Herve Billaut

Herve Billaut

Pianist
Hervé Billaut is a sound storyteller. After having brought Isaac Albéniz’s Spain back to life in a remarkable complete recording of Iberia, his last two solo recordings dedicated to the music of Gabriel Fauré and Paul Dukas have been acclaimed by national and international critics (selection by The Guardian, “4 stars” by Classica, Maestro de Pianiste, 5 Diapasons…) who have given the same welcome to the four-handed disc “Wiener Rhapsodie” dedicated to Brahms and Schubert recorded with Guillaume Coppola. At the Roque d’Anthéron and at the Berlioz Festival where he is regularly invited, as in Granada, Paris, Toulouse or during the “Folle Journée”, the public followed him enthusiastically on these musical journeys, which the press reported admiringly.

For being a musician, according to this explorer of scores, means going beyond his brilliant pianistic technique to create a universe of sensations, impressions and colours. He, who knows so well how to transmit this requirement as a concert performer, soon became a sought-after teacher at the Conservatoire National de Région de Lyon, and at the Conservatoire National Supérieur de Musique et de Danse de Paris where he taught for ten years.

But the teacher also underwent a rigorous apprenticeship: a gifted child, he studied with Germaine Mounier and Jean Hubeau in Paris, and at the age of sixteen he obtained the Conservatoire’s highest awards. At the age of nineteen, he won a Grand Prix at the Marguerite Long Competition, among numerous distinctions in important international competitions (Viotti-Valsesia, Vercelli, Epinal, Pretoria, Tokyo).

He then toured the world, playing in the largest cities, notably on the helicopter carrier Jeanne d’Arc, on which he performed his national service. From these travels, he brought back two essential riches: a magnificent repertoire, from Bach to Castereda, and stage experience acquired through contact with the most diverse audiences. Mozart, Chopin, Schumann, Debussy, Ravel… he has performed them all over the world, from the Salle Pleyel to the Théâtre des Champs-Élysées and the Teàtro Real in Madrid. Thus, this cosmopolitan artist was responsible for the national premieres of Ravel’s Concerto for the Left Hand and Mozart’s “Young Man” Concerto in Ecuador. Recently, concert tours have taken him to South America, China, Japan and Korea.

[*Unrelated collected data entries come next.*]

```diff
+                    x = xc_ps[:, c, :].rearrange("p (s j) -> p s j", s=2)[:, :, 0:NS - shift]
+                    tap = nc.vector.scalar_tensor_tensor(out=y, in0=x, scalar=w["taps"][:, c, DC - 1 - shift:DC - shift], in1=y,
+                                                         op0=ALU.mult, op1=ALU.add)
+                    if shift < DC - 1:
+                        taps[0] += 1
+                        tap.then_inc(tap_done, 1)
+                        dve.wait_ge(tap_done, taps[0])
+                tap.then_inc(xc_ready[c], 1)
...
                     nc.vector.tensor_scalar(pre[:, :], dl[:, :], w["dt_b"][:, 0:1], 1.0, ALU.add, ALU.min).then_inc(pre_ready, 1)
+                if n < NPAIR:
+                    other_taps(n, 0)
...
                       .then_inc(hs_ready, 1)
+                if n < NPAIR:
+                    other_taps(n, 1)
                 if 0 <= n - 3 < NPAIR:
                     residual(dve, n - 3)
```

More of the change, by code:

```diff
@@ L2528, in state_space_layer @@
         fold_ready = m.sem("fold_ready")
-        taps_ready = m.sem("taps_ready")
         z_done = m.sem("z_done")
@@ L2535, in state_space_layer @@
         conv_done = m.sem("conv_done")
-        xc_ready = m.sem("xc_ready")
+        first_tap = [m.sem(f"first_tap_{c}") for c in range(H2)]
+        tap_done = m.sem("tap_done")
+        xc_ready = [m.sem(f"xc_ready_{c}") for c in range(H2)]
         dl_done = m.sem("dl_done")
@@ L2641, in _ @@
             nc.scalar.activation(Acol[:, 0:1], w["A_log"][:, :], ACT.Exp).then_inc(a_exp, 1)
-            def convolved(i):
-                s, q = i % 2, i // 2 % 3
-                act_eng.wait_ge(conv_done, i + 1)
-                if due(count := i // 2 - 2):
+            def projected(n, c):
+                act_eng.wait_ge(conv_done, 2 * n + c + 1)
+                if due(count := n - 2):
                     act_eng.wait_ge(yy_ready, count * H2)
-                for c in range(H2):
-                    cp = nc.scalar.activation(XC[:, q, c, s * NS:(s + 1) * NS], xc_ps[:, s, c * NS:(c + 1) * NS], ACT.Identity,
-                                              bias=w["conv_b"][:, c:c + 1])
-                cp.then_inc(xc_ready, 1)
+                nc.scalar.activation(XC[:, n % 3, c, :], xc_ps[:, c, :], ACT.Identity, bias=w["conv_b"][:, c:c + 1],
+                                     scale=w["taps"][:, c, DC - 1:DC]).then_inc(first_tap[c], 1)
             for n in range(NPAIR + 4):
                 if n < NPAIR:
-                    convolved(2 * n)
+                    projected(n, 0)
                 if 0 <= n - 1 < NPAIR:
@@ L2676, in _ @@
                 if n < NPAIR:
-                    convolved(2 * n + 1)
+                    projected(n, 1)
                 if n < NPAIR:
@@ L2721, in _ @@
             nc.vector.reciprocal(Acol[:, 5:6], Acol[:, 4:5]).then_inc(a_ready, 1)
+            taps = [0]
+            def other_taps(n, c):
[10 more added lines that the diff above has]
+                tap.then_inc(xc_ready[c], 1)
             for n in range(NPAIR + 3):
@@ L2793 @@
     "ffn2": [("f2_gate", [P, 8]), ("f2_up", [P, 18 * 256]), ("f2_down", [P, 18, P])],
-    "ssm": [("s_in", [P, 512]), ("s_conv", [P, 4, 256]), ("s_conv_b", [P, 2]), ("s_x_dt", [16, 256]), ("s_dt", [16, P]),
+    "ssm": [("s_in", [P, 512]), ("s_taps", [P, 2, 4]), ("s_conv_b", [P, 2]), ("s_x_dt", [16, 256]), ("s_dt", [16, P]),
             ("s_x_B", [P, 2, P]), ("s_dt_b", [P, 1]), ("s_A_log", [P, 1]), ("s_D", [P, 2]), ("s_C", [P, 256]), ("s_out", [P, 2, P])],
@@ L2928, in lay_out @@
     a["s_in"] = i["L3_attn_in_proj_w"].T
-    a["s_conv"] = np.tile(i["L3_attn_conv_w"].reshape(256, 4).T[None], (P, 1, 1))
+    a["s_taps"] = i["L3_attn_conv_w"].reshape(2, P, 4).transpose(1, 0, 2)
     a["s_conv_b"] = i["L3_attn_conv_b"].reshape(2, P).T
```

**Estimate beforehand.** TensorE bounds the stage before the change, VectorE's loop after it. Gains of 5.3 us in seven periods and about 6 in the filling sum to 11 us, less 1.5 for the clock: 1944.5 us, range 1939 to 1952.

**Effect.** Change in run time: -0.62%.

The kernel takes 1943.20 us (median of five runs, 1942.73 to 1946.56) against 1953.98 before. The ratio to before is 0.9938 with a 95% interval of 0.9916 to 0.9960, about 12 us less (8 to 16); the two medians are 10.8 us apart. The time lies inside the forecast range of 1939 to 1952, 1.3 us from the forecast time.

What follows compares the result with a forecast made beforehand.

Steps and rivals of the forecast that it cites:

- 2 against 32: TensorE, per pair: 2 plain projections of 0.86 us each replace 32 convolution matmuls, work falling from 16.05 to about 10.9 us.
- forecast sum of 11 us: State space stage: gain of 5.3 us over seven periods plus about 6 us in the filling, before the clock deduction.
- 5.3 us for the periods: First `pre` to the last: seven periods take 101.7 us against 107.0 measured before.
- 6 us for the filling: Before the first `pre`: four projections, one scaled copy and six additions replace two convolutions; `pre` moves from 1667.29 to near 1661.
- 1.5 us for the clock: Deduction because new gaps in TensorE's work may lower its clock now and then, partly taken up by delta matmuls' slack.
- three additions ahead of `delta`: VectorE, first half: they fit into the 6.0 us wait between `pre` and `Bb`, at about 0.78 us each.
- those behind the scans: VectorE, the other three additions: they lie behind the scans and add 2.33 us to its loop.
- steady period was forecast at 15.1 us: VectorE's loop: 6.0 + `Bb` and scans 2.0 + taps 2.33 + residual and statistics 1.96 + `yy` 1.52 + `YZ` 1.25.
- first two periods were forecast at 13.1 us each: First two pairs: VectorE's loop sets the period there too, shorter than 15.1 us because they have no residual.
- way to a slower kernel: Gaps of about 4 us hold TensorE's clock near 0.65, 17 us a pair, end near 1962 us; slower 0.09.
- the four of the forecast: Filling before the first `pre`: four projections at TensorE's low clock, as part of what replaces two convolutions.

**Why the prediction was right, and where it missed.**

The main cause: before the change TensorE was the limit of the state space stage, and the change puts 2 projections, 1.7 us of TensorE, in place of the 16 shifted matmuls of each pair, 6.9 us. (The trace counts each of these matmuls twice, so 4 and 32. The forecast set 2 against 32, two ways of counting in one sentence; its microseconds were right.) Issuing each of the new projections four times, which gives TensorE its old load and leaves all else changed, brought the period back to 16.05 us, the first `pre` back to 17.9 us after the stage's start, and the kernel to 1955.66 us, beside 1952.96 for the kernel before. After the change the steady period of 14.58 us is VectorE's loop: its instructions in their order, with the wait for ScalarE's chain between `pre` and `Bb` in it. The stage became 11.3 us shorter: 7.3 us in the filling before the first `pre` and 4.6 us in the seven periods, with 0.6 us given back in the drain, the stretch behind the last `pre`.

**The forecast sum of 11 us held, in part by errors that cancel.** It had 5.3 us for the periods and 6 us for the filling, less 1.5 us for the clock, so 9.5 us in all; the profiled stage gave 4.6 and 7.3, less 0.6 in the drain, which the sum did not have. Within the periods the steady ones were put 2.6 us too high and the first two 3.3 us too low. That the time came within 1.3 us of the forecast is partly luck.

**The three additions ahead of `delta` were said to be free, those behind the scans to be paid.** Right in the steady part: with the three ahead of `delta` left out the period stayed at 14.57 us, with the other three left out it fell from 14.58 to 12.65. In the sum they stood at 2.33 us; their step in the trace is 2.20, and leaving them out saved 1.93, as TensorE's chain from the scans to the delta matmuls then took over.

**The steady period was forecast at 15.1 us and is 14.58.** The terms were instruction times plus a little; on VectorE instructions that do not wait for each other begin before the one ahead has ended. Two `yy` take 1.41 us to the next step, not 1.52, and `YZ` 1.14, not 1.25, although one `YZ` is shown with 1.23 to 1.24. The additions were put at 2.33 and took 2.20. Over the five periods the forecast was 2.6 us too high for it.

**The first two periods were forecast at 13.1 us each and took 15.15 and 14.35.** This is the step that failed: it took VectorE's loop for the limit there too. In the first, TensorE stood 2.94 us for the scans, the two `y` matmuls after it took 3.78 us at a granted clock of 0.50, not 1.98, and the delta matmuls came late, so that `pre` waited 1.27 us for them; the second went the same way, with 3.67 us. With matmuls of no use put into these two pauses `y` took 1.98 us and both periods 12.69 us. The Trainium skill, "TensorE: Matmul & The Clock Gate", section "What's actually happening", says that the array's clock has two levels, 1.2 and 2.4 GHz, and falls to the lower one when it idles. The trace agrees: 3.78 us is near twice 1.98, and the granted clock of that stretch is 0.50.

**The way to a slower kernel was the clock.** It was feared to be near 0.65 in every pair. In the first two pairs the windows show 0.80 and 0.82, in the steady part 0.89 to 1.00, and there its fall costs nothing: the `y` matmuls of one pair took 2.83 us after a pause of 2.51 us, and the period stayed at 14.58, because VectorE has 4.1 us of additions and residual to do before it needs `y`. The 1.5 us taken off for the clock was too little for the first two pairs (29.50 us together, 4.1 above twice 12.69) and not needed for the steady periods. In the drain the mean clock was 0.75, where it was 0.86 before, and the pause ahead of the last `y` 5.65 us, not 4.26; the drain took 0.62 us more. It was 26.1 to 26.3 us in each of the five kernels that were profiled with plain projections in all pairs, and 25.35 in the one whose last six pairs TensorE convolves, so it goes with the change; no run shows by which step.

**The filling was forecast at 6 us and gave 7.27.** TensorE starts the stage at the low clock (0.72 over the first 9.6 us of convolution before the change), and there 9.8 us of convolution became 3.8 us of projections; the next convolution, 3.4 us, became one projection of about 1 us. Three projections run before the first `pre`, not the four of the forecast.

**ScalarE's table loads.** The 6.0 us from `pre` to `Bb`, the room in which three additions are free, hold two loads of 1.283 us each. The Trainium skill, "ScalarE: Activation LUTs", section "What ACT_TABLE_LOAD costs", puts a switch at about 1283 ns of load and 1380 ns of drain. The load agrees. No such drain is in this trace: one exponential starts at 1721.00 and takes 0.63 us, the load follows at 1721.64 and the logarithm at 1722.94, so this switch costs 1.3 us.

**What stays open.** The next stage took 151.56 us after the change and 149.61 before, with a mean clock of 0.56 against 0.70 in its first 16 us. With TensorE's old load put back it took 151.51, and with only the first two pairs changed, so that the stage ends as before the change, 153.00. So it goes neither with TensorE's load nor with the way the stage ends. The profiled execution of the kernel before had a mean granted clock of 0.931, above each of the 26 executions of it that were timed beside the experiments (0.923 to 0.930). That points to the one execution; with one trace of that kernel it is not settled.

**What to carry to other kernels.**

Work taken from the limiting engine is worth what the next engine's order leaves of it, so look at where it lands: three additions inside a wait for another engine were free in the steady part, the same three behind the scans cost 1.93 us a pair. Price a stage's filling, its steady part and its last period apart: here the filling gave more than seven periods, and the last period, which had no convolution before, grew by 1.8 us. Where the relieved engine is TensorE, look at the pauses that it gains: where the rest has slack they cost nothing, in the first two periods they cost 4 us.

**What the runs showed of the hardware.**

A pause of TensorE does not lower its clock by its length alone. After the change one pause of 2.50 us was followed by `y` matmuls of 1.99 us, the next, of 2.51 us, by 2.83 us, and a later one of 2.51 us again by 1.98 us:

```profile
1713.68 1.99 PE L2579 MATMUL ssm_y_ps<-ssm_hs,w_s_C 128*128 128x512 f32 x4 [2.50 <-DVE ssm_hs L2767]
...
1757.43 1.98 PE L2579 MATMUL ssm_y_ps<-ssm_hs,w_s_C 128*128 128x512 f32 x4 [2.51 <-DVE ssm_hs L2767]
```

The artistic relationships he has forged reveal an open and generous personality: A regular guest of the Maison de la Radio, he frequently takes part in France Musique broadcasts; a soloist with the Orchestre National de France, the Orchestre National de Lyon, the Monte-Carlo Philharmonic Orchestra, the Orchestre des Pays de Savoie and the Orchestre Symphonique de Québec, he plays under the direction of John Eliot Gardiner, Yehudi Menuhin, David Reiland and Nicolas Chalvin ; a fervent chamber musician, he shares complicit moments with pianists Frank Braley, Philippe Cassard and Cédric Tiberghien, the Debussy Quartet, the Voce Quartet, violinists Stéphane Tran Ngoc and Naoko Ogihara, trumpet player David Guerrier, clarinetists Michel Portal, Florent Héau and Patrick Messina, flutist Jose Daniel Castellon, horn player Jacques Deleplancque, and reciter François Castang; An eternal researcher, he has never ceased to deepen his musical reflection in contact with personalities such as Marie-Françoise Bucquet and Jorge Chaminé or within the framework of the Kempff – Casa Orfeo Foundation in Positano; artistic director of the Rendez-Vous de Rochebonne, he proposes each year an original programme around great artists; a musician with a passion for dance, he collaborates with choreographers Jean-Christophe Maillot, John Neumeier and Roland Petit as a soloist with the Ballets de Monte-Carlo.

“Music is an experience that allows one to free oneself from gravity” – Hervé Billaut has made his own this maxim by Leon Fleisher, which he reports with pride and humour: “One of my former students also flies aeroplanes! »

On stage, Hervé Billaut plays as he is: he goes straight to the point.